A single interface for writing a report for a given transaction. Again,
there could be any number of implementations, but all would have the same
interface: taking an SCM module and writing output to a file handle.
A single interface for doing something with one or more outputs. Again, they
can do things as varied as simply writing files to disk, appending to a
feed, inserting into a database, or, of course, sending an email.
The core module would process command-line arguments to determine what SCM
is being used any necessary contextual information and just pass it on to
the appropriate classes.
In psedudo-code, what I’m thinking is something like this:
package SCM::Notify;
sub run {
my $args = shift->getopt;
my $scm = SCM::Interface->new(
scm => $args->{scm} # e.g., "SVN" or "Git", etc.
revision => $args->{revision},
context => $args->{context} # Might include repository path for SVN.
);
my $report = SCM::Report->new(
method => $opts->{method}, # e.g., SMTP, sendmail, Atom, etc.
scm => $scm,
format => $args->{output}, # text, html, both, etc.

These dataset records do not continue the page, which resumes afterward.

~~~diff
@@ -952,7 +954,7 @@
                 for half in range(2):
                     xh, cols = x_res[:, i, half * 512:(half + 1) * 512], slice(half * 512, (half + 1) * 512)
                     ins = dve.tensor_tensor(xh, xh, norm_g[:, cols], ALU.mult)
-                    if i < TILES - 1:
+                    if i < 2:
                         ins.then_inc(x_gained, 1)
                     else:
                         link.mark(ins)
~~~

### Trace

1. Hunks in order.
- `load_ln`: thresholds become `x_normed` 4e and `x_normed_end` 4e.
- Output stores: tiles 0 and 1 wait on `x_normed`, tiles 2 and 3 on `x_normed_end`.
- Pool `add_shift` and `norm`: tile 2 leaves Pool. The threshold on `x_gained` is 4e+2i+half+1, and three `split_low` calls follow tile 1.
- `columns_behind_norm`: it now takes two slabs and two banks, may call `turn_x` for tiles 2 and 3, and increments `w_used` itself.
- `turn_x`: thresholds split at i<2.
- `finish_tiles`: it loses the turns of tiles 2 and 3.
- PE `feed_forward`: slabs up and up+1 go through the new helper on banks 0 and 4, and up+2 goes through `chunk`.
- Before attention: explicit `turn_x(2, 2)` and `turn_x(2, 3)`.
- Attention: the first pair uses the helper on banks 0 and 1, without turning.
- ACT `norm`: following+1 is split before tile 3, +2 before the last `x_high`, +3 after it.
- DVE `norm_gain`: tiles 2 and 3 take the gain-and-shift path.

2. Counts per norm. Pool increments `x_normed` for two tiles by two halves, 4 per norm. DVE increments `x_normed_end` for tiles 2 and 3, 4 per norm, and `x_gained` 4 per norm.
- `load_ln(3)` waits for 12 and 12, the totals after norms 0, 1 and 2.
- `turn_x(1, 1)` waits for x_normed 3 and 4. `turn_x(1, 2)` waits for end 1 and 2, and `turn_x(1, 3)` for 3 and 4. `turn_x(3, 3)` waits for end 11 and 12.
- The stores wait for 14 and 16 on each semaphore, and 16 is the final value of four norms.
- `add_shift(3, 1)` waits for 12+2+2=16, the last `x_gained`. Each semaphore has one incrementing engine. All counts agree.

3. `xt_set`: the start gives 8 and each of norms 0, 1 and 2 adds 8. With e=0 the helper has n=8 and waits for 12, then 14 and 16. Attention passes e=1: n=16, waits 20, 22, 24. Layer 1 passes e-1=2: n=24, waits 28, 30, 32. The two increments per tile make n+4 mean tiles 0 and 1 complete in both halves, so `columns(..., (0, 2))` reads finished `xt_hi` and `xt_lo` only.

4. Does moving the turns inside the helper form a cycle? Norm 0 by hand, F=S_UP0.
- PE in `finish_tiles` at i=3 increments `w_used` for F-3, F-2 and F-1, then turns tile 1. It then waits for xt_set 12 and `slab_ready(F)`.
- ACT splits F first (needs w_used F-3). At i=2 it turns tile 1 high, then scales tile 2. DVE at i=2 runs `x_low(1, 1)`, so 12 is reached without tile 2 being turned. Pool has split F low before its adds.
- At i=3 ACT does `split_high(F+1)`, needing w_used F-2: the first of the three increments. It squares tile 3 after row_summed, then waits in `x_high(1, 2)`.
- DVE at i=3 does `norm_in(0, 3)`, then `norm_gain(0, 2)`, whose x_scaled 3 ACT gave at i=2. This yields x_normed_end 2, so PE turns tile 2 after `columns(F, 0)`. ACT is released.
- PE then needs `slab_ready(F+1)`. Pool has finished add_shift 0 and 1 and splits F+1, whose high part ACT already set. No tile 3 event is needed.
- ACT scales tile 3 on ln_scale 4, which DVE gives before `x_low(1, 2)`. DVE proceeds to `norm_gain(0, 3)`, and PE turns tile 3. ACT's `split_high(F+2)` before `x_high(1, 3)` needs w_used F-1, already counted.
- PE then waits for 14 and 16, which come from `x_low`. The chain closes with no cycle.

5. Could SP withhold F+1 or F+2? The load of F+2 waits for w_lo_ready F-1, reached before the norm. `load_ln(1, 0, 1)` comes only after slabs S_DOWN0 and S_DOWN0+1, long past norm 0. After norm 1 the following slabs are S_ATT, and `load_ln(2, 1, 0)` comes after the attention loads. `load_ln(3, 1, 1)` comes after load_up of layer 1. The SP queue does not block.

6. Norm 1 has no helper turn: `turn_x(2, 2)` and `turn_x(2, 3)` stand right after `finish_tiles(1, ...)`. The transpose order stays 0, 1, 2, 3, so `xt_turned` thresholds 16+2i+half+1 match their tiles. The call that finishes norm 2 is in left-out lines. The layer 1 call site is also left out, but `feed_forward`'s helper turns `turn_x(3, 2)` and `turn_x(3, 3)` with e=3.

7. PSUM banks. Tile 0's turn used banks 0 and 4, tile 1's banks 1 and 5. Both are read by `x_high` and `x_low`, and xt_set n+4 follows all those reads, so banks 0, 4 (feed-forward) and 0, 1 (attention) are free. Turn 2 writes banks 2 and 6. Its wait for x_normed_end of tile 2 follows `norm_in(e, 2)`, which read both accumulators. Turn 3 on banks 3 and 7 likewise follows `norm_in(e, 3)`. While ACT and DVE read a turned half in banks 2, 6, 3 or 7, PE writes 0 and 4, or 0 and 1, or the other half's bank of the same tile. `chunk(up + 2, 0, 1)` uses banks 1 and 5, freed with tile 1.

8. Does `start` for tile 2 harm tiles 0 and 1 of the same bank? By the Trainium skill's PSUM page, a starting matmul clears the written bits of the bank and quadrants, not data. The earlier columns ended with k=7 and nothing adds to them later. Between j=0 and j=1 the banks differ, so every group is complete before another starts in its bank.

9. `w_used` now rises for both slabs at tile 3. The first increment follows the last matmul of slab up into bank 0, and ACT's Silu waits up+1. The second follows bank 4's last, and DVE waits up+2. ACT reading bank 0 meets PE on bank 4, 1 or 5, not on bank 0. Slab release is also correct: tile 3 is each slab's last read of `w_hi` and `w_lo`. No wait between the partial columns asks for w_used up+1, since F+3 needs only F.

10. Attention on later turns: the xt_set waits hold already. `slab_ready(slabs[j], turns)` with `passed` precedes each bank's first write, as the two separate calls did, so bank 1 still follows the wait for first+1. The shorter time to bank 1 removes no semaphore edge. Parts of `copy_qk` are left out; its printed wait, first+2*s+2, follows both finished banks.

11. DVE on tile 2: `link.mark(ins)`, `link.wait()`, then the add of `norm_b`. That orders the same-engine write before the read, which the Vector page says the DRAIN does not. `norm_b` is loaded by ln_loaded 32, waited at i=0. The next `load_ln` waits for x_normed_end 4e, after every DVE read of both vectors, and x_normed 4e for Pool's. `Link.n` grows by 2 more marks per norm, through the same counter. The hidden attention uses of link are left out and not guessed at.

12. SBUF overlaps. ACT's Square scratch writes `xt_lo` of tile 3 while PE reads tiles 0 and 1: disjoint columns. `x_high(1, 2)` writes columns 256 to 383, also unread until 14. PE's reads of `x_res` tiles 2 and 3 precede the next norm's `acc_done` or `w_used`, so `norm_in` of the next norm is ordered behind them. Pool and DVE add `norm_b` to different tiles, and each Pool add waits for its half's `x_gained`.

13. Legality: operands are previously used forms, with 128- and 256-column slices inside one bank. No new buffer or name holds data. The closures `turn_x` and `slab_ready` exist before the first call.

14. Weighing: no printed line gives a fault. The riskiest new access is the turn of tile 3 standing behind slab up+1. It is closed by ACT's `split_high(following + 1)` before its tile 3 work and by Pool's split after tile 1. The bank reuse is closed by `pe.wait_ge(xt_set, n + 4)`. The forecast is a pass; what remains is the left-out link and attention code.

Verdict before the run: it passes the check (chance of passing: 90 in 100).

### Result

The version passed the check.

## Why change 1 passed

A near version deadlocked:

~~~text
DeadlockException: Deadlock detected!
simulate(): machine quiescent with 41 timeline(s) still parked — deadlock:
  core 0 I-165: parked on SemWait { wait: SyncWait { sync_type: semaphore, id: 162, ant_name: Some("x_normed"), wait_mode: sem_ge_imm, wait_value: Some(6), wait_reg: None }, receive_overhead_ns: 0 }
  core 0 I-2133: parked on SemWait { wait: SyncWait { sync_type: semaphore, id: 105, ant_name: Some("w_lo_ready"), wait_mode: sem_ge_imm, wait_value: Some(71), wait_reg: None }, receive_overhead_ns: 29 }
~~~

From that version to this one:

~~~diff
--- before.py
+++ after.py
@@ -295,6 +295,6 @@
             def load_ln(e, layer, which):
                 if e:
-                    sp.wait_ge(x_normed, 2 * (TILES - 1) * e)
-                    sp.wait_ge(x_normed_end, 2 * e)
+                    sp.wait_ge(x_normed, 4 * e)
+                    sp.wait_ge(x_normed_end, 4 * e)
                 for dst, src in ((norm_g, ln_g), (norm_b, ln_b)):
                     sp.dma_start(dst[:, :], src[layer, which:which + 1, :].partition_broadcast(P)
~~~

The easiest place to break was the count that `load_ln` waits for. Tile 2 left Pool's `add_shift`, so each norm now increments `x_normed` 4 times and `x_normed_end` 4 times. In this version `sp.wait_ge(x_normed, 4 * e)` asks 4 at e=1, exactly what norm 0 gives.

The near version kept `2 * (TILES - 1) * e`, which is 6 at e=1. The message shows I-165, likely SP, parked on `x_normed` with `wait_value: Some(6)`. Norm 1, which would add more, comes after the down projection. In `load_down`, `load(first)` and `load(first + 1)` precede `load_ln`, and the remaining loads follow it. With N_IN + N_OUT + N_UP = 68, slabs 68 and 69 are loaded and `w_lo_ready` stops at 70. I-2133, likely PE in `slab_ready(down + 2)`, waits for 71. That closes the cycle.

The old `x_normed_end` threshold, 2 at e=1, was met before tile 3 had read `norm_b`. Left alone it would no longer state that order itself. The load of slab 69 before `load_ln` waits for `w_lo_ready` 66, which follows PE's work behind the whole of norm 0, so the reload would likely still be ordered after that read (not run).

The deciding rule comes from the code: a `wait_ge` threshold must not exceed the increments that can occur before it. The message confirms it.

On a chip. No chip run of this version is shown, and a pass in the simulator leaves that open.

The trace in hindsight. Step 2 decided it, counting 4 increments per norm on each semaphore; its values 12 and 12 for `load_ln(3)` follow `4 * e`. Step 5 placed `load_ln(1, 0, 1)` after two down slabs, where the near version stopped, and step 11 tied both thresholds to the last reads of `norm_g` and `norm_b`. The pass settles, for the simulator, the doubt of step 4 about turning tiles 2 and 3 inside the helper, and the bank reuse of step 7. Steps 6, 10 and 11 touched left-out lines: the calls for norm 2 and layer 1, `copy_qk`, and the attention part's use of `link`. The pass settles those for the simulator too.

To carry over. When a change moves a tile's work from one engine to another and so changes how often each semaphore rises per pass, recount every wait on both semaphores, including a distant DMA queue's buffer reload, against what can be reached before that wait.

params => $args->{params}, # to, from, subject, etc.
);
$report->send;
}
Then a report class just has to create report in the specified format or formats
and do something with them. For example, a Sendmail report would put together a
report as a multipart message with each format in a single part, and then
deliver it via /sbin/sendmail, something like this:
package SCM::Report::Sendmail;
sub send {
my $self = shift;
my $fh = $self->fh;
for my $format ( $self->formats ) {
print $fh SCM::Format->new(
format => $format,
scm => $self->scm,
);
}
$self->deliver;
}
So those are my rather preliminary thoughts. I think it’d actually be pretty
easy to port the logic of this stuff over from SVN::Notify; what needs some more
thought is what the command-line interface might look like and how options are
passed to the various classes, since the Sendmail report class will require
different parameters than the SMTP report class or the Atom report class. But
once that’s worked out in a way that can be handled neutrally, we’ll have a much
more extensible implementation that will be easy to add on to going forward.
Any suggestions for passing different parameters to different classes in a
single interface? Everything needs to be able to be handled via command-line
options and not be ugly or difficult to use.